The Chinese Government have long been interested in keeping information from the West out, and domestic information in and resultantly the Firewall has been used to block mainly Western sites such as Google, Facebook and Twitter. However the Firewall is also used to stop individuals or groups posting information about the government – a form of control by the communist authorities, used to reduce questions of leadership. A website forum administrator, who wished to be kept anonymous in a BBC report stated “If you say anything against the government we’ve got to delete it, no exception, because it’s a forum, it’s a public place.

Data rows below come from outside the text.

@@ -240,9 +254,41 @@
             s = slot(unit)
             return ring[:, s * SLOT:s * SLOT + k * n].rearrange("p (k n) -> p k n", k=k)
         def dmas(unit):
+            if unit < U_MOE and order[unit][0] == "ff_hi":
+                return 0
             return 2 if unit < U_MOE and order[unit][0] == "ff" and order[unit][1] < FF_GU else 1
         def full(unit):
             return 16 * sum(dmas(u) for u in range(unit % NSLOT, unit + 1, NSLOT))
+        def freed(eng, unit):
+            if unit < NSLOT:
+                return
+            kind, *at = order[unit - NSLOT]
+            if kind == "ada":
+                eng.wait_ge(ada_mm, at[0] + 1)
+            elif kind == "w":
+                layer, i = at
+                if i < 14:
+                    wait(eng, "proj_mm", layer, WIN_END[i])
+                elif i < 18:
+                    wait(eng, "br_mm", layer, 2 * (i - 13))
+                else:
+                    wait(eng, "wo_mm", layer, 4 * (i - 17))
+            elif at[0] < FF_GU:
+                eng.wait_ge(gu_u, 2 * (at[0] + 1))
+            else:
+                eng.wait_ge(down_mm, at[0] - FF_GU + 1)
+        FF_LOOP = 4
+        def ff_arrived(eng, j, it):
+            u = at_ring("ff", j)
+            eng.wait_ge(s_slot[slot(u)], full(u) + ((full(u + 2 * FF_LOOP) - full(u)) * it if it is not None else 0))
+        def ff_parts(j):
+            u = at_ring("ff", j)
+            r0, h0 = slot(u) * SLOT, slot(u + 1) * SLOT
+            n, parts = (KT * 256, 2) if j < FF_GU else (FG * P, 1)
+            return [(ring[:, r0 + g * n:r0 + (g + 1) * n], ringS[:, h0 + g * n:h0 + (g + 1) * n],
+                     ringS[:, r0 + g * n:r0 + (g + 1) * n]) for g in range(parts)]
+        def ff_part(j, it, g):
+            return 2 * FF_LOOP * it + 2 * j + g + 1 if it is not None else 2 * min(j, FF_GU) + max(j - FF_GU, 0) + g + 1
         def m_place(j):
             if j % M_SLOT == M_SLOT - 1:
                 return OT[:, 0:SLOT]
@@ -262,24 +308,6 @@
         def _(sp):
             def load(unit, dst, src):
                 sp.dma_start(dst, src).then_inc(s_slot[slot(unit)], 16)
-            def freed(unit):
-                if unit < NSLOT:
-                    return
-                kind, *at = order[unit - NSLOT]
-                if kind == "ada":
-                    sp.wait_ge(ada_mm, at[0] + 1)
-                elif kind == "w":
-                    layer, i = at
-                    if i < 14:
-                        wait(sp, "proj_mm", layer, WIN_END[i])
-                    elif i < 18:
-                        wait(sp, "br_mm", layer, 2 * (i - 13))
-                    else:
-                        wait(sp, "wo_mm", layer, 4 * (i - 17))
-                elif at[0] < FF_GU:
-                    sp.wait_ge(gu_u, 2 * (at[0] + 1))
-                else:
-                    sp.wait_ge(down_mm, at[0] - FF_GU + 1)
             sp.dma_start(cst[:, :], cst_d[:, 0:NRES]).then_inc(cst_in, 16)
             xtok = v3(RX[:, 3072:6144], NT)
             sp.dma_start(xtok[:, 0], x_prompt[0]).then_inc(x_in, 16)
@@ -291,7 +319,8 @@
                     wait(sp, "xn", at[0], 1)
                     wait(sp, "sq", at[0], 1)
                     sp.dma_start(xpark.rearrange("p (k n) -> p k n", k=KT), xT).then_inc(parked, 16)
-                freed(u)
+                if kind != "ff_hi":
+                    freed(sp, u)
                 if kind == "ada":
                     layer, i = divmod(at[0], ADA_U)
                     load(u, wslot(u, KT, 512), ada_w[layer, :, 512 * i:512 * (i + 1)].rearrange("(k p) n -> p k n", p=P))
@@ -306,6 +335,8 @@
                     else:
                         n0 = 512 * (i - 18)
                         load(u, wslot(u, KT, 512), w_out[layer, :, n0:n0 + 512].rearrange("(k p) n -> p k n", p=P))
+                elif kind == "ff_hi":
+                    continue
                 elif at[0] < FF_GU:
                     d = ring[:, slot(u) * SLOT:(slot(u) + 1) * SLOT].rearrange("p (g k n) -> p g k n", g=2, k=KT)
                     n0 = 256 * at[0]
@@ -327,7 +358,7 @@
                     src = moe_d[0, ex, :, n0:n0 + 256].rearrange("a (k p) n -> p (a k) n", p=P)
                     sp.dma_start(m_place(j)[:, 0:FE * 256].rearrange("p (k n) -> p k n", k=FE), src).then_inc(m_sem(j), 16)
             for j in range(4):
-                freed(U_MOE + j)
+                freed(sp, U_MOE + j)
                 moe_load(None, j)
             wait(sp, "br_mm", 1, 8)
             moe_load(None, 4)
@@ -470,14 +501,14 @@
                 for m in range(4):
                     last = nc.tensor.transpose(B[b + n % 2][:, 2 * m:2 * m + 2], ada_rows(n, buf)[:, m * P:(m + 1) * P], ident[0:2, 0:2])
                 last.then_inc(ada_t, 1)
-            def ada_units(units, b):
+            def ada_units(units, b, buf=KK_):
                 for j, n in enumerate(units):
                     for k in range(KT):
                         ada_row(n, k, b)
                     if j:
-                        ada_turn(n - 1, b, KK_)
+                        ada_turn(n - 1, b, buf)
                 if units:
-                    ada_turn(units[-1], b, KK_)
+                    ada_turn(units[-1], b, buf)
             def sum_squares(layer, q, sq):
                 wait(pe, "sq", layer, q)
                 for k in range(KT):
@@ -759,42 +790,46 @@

If the government finds anything against them in the forum, that will jeopardise the company.” The level of control the Chinese Government has over the internet has been queried from the international community, and yet despite this international unease, from December 2012 the rules have become even stricter. The new leadership have enforced rules that mean every internet user within China must identify themselves fully with service providers. Not only does this show that the Chinese Government views the internet as a threat, but it also can be used to further argue that the ‘Great Firewall’ is used by the Government to limit freedom of speech within the domestic Chinese population.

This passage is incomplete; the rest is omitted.